Begin with the first line of the entries below. Copy each line exactly, stopping after the one that contains "2. Do the counts".
+---+
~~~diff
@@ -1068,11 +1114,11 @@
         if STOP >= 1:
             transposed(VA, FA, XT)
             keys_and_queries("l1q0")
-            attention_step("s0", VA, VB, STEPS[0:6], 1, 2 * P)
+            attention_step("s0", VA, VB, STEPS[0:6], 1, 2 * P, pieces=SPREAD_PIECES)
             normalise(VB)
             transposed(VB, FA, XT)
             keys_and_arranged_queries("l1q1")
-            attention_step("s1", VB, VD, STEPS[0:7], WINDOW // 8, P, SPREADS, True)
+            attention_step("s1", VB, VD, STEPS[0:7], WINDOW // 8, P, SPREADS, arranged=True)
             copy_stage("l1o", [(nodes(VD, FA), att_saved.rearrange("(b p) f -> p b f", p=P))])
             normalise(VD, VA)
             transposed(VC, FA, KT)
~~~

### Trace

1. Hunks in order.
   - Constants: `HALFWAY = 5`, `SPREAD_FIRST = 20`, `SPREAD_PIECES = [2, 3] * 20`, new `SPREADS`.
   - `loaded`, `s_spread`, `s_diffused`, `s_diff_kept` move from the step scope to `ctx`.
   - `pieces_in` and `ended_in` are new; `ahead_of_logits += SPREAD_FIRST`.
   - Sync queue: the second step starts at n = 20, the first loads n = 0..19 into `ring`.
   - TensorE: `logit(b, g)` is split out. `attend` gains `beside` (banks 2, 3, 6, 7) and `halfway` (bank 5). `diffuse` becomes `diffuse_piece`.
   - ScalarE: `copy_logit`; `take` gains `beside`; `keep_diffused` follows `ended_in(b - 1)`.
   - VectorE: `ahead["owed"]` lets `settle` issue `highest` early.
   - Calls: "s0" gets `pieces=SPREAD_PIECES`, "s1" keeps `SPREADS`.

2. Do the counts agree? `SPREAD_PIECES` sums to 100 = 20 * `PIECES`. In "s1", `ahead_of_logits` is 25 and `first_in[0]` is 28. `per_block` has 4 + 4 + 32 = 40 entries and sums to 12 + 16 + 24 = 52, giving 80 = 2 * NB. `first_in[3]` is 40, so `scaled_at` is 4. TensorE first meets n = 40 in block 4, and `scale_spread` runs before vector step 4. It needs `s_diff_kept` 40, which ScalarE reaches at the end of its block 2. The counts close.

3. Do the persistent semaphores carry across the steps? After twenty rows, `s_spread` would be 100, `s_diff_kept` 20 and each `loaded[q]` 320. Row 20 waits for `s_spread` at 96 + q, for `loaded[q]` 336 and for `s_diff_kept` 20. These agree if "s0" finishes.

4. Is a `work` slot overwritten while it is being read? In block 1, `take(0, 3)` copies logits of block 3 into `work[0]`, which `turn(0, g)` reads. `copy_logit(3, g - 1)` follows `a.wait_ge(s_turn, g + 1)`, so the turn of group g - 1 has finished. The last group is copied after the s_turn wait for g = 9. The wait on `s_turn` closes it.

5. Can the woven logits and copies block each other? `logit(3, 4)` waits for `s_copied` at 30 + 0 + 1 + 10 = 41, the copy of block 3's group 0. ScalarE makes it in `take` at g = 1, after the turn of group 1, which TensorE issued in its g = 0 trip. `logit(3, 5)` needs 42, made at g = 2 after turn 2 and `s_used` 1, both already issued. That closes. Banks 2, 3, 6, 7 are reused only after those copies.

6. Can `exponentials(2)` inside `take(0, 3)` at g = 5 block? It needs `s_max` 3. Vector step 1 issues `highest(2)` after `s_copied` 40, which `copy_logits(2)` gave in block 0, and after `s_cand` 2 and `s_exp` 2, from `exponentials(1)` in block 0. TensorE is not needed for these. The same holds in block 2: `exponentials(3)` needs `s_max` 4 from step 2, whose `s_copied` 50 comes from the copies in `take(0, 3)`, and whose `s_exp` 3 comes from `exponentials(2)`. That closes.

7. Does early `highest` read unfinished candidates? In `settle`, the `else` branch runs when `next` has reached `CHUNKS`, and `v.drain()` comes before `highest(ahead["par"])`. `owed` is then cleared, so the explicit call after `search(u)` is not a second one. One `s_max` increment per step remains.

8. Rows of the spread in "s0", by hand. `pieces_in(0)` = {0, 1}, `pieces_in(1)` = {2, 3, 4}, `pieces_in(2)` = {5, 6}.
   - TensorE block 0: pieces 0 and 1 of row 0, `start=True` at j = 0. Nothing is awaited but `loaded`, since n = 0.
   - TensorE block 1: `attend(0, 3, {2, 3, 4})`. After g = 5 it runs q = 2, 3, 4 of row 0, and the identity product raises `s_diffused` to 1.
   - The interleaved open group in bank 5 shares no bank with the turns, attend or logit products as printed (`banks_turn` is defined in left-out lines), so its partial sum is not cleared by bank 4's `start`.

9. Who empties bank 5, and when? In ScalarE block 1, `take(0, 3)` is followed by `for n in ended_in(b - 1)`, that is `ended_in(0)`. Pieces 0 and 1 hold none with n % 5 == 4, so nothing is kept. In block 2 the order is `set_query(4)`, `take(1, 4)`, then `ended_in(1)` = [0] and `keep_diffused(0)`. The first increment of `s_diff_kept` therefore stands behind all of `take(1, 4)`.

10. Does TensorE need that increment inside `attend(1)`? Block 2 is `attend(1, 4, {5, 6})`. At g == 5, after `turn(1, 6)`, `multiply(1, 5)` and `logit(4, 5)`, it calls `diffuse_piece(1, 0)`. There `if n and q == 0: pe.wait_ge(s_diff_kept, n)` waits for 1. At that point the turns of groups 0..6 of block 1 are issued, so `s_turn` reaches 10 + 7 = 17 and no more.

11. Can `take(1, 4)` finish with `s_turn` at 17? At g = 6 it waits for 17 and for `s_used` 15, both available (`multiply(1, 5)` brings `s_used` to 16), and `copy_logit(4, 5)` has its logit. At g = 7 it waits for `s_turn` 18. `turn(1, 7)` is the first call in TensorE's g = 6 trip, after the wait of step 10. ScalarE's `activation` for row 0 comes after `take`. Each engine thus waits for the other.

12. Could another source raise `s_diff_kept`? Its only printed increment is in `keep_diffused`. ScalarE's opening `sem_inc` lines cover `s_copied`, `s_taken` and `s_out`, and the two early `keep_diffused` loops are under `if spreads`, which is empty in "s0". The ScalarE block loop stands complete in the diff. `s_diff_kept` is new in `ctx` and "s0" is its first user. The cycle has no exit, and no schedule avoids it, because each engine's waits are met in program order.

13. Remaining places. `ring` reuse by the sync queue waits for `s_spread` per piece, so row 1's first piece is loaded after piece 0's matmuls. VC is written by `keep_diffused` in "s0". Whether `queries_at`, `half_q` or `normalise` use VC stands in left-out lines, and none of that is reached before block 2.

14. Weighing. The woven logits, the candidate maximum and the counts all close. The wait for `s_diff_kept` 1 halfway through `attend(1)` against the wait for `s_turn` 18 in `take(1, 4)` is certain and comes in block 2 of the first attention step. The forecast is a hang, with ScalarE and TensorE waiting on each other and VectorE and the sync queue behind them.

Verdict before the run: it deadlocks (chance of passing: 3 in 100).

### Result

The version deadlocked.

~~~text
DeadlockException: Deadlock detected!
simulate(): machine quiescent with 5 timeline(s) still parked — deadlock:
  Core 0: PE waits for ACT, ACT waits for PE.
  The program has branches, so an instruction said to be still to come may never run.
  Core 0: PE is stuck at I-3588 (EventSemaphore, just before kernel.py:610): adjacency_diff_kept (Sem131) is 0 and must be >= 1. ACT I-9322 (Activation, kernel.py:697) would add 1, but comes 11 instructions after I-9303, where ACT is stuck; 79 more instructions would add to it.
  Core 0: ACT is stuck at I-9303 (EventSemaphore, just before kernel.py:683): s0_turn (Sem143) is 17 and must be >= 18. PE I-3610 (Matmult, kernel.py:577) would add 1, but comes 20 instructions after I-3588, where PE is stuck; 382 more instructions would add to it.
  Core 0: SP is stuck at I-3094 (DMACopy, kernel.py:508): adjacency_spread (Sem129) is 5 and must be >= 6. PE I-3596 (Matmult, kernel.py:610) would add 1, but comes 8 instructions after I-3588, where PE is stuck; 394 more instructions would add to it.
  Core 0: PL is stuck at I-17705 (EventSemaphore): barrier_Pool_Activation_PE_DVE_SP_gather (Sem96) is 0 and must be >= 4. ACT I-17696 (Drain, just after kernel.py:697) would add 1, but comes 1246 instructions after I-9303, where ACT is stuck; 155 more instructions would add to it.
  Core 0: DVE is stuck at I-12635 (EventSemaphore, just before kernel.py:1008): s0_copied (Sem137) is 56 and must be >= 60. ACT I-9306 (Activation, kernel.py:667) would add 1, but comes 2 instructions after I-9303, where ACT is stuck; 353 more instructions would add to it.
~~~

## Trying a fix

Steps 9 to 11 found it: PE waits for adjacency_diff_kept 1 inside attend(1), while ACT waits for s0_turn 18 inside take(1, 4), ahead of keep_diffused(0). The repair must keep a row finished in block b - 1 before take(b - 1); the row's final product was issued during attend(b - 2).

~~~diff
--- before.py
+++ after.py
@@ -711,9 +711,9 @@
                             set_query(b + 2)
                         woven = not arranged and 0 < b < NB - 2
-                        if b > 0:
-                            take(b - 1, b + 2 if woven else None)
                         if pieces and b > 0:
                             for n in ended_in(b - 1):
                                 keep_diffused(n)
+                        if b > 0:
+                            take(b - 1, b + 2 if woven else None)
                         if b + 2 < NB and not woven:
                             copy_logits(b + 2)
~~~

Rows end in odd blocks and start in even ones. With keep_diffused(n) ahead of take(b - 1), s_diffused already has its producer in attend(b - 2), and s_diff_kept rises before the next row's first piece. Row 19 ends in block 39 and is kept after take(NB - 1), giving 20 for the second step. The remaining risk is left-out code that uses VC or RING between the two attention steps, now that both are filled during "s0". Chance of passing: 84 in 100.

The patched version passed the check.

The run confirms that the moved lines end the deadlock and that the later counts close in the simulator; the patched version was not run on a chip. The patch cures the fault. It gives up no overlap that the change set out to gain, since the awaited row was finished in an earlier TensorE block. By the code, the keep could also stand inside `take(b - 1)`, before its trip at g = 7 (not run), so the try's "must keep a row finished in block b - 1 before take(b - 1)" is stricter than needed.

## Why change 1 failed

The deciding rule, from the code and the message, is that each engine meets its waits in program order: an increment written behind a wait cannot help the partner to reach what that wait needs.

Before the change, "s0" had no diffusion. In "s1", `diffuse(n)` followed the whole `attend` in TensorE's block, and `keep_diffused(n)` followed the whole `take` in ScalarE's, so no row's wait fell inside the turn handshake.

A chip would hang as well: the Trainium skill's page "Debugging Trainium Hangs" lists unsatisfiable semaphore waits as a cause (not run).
+---+
Output for this task:
~~~diff
@@ -1068,11 +1114,11 @@
         if STOP >= 1:
             transposed(VA, FA, XT)
             keys_and_queries("l1q0")
-            attention_step("s0", VA, VB, STEPS[0:6], 1, 2 * P)
+            attention_step("s0", VA, VB, STEPS[0:6], 1, 2 * P, pieces=SPREAD_PIECES)
             normalise(VB)
             transposed(VB, FA, XT)
             keys_and_arranged_queries("l1q1")
-            attention_step("s1", VB, VD, STEPS[0:7], WINDOW // 8, P, SPREADS, True)
+            attention_step("s1", VB, VD, STEPS[0:7], WINDOW // 8, P, SPREADS, arranged=True)
             copy_stage("l1o", [(nodes(VD, FA), att_saved.rearrange("(b p) f -> p b f", p=P))])
             normalise(VD, VA)
             transposed(VC, FA, KT)
~~~

### Trace

1. Hunks in order.
   - Constants: `HALFWAY = 5`, `SPREAD_FIRST = 20`, `SPREAD_PIECES = [2, 3] * 20`, new `SPREADS`.
   - `loaded`, `s_spread`, `s_diffused`, `s_diff_kept` move from the step scope to `ctx`.
   - `pieces_in` and `ended_in` are new; `ahead_of_logits += SPREAD_FIRST`.
   - Sync queue: the second step starts at n = 20, the first loads n = 0..19 into `ring`.
   - TensorE: `logit(b, g)` is split out. `attend` gains `beside` (banks 2, 3, 6, 7) and `halfway` (bank 5). `diffuse` becomes `diffuse_piece`.
   - ScalarE: `copy_logit`; `take` gains `beside`; `keep_diffused` follows `ended_in(b - 1)`.
   - VectorE: `ahead["owed"]` lets `settle` issue `highest` early.
   - Calls: "s0" gets `pieces=SPREAD_PIECES`, "s1" keeps `SPREADS`.

2. Do the counts agree? `SPREAD_PIECES` sums to 100 = 20 * `PIECES`. In "s1", `ahead_of_logits` is 25 and `first_in[0]` is 28. `per_block` has 4 + 4 + 32 = 40 entries and sums to 12 + 16 + 24 = 52, giving 80 = 2 * NB. `first_in[3]` is 40, so `scaled_at` is 4. TensorE first meets n = 40 in block 4, and `scale_spread` runs before vector step 4. It needs `s_diff_kept` 40, which ScalarE reaches at the end of its block 2. The counts close.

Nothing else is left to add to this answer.